[Data entries]
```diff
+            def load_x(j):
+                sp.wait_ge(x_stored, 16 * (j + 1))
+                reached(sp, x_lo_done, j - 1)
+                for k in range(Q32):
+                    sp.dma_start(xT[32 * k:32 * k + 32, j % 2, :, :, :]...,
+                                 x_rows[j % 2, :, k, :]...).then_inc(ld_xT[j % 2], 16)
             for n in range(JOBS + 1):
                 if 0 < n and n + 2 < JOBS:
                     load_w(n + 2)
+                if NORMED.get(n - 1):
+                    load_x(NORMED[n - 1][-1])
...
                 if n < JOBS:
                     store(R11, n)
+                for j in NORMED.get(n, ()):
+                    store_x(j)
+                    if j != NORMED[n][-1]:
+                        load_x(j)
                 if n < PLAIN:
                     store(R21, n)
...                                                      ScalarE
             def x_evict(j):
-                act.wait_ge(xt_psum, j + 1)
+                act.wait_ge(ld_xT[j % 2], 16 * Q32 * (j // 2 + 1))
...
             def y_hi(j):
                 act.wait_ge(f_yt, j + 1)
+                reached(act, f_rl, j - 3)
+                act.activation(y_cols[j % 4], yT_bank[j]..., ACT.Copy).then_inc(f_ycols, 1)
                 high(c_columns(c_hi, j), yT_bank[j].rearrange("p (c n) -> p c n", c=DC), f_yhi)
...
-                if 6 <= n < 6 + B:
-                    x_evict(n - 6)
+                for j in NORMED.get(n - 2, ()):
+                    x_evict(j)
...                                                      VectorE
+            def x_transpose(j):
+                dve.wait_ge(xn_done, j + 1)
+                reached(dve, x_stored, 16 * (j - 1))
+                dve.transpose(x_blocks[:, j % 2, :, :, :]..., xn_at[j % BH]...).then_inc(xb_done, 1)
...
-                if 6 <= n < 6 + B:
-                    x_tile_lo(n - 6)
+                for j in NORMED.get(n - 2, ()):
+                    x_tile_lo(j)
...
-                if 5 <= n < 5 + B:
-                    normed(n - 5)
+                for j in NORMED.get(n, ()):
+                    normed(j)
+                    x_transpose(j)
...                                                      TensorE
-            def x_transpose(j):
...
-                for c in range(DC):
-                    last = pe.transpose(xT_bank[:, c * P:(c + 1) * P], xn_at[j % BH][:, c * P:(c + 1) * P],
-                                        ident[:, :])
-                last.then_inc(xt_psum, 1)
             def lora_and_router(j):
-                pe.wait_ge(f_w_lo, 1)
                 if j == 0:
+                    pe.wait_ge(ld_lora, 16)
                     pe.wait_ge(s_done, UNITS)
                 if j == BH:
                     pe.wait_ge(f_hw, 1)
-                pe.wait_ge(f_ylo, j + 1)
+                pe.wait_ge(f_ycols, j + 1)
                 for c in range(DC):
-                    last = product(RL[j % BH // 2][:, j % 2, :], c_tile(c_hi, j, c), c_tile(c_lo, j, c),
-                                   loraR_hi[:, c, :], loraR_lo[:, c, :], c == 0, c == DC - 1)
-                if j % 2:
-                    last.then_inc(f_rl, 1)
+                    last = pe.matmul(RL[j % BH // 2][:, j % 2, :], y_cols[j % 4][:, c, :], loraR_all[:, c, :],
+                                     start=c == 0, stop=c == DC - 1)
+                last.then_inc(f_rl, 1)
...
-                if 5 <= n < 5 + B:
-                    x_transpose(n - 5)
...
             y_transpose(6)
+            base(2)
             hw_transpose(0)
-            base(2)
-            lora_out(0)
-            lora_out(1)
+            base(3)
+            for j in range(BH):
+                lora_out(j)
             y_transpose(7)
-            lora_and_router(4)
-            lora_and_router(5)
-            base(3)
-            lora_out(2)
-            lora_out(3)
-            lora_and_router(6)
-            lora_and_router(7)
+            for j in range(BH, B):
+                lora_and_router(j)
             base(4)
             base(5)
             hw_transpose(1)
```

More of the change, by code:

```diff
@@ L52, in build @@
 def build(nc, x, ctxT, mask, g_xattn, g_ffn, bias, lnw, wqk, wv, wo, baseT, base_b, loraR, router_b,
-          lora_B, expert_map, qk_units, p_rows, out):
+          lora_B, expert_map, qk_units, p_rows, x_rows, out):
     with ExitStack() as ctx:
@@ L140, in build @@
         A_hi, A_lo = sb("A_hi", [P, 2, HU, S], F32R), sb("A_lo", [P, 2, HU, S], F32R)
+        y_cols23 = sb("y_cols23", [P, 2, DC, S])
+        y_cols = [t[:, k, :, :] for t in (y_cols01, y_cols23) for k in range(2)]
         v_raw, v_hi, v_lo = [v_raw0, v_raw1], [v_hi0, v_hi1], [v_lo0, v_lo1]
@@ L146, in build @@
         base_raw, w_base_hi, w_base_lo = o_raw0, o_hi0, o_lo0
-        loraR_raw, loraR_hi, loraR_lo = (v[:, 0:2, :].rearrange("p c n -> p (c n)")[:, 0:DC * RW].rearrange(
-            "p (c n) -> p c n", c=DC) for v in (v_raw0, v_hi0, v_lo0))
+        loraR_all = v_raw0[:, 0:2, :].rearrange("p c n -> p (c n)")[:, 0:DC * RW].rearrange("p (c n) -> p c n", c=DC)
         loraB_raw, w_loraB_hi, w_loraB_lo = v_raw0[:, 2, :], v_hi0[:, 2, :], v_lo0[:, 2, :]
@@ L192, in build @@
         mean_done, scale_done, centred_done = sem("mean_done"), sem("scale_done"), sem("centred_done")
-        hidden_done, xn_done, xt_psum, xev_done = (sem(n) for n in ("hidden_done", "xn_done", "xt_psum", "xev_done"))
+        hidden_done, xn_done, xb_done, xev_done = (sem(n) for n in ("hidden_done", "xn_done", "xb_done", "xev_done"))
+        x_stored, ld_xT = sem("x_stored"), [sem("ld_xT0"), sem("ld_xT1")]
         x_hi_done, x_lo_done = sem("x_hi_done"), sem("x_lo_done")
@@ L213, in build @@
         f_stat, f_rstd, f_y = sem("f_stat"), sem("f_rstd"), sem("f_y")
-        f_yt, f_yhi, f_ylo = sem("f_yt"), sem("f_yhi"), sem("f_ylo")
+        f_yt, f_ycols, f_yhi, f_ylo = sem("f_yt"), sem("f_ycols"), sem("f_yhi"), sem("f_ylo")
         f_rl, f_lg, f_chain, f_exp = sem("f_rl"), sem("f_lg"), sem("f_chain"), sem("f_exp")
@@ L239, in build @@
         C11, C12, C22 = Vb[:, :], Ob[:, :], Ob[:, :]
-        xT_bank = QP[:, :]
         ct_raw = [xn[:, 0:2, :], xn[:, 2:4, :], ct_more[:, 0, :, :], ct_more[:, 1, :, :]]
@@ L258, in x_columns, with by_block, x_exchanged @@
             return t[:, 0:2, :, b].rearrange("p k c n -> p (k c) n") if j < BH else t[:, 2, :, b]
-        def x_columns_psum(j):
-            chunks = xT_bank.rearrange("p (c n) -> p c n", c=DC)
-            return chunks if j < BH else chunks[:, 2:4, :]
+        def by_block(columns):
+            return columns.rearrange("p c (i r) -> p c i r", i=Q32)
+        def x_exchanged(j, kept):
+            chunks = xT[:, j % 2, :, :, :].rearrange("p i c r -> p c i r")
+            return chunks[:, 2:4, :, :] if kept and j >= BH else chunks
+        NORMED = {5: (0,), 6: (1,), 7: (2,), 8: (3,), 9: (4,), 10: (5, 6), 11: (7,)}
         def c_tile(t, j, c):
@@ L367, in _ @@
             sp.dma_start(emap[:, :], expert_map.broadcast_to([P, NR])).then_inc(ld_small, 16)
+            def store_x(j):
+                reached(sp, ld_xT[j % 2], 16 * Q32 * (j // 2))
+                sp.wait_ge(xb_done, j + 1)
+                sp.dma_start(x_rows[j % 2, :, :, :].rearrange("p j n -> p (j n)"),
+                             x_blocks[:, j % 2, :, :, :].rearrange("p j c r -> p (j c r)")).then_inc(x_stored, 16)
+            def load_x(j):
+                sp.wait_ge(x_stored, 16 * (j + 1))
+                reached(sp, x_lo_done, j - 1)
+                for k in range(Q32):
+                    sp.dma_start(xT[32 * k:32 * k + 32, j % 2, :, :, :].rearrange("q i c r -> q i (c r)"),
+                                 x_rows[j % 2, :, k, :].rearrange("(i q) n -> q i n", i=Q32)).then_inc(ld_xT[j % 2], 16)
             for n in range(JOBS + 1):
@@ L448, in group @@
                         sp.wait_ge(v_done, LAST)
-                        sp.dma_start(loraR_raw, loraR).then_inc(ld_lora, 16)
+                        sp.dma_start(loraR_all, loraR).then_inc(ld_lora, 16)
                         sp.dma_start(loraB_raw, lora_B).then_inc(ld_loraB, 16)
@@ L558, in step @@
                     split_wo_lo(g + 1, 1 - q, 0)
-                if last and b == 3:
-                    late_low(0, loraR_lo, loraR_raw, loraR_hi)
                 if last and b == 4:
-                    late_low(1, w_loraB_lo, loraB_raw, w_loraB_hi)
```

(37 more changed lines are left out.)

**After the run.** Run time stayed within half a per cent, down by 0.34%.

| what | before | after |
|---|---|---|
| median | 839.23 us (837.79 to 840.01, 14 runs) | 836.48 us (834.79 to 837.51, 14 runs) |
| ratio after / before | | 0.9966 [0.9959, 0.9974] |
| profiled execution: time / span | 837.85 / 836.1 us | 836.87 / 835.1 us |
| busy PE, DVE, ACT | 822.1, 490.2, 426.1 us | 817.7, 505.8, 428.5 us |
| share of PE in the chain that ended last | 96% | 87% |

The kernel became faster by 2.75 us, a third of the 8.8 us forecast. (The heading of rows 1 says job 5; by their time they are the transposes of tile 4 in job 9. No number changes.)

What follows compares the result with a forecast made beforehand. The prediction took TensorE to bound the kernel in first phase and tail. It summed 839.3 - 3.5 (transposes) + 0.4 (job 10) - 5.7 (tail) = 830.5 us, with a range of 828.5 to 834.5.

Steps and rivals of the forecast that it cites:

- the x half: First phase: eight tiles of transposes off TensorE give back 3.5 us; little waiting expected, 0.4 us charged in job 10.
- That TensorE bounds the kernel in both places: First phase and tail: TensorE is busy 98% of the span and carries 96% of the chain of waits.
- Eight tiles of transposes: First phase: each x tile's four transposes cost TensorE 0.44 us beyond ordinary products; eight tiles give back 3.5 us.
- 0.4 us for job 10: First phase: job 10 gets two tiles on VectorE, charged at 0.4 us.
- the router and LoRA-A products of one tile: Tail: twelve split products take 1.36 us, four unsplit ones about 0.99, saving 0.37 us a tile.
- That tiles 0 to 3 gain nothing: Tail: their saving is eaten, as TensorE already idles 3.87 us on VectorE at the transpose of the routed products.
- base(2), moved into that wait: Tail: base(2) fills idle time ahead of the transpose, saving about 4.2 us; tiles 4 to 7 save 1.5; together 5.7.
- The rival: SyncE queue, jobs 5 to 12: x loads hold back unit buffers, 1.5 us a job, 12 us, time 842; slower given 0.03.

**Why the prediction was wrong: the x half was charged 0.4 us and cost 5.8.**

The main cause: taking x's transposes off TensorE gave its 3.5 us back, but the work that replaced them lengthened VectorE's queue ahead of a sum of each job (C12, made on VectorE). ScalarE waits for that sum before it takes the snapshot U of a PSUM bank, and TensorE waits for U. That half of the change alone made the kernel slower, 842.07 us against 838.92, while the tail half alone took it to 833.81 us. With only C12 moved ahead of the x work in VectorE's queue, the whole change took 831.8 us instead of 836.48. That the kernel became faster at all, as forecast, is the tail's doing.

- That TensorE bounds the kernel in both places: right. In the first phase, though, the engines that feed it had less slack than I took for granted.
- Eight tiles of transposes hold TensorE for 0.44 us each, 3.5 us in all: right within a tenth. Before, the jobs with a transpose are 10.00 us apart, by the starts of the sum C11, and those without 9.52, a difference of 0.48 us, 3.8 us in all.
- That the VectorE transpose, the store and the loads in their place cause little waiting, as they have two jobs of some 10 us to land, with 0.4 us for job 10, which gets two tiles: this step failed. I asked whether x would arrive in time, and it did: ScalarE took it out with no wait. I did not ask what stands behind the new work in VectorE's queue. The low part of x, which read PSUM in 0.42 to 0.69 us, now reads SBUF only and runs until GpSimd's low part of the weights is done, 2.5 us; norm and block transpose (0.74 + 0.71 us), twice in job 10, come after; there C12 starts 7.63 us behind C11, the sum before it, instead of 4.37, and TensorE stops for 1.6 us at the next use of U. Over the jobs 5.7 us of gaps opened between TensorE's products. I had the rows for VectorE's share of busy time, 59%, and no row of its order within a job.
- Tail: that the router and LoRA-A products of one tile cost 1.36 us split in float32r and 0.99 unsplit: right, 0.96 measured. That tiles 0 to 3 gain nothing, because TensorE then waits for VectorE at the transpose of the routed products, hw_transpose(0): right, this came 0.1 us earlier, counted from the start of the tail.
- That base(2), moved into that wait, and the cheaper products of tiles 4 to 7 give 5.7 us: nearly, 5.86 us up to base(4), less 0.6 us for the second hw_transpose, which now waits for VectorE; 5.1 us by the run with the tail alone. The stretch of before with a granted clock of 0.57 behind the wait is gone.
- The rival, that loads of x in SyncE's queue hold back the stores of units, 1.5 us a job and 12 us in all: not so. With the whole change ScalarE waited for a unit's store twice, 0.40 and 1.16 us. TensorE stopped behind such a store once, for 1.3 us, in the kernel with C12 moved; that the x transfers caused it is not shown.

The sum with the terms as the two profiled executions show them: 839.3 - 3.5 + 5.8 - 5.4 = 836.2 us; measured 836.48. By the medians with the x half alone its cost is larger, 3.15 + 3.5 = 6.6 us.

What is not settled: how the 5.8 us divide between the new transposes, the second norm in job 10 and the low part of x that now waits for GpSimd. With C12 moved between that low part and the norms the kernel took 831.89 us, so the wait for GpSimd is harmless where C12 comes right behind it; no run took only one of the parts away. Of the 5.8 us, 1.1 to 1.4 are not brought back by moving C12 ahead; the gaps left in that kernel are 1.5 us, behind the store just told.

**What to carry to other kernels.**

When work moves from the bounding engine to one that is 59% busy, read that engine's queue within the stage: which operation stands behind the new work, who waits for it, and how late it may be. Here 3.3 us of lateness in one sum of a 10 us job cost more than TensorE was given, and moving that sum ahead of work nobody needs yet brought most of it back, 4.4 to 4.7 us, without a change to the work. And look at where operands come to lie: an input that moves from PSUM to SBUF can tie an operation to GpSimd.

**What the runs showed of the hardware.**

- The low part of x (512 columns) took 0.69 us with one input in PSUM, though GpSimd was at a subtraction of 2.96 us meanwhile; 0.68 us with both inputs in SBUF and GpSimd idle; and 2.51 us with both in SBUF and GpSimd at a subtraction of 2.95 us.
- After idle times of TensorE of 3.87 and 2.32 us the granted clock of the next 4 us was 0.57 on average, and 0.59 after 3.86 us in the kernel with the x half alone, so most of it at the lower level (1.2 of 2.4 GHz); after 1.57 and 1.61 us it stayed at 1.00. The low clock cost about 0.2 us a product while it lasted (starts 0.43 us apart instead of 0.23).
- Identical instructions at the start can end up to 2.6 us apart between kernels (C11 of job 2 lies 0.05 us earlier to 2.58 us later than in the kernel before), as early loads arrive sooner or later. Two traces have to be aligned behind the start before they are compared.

What is required ::
Give the count of lines in the records above that hold the string "saving", and only that count.

Output for this exercise ::
3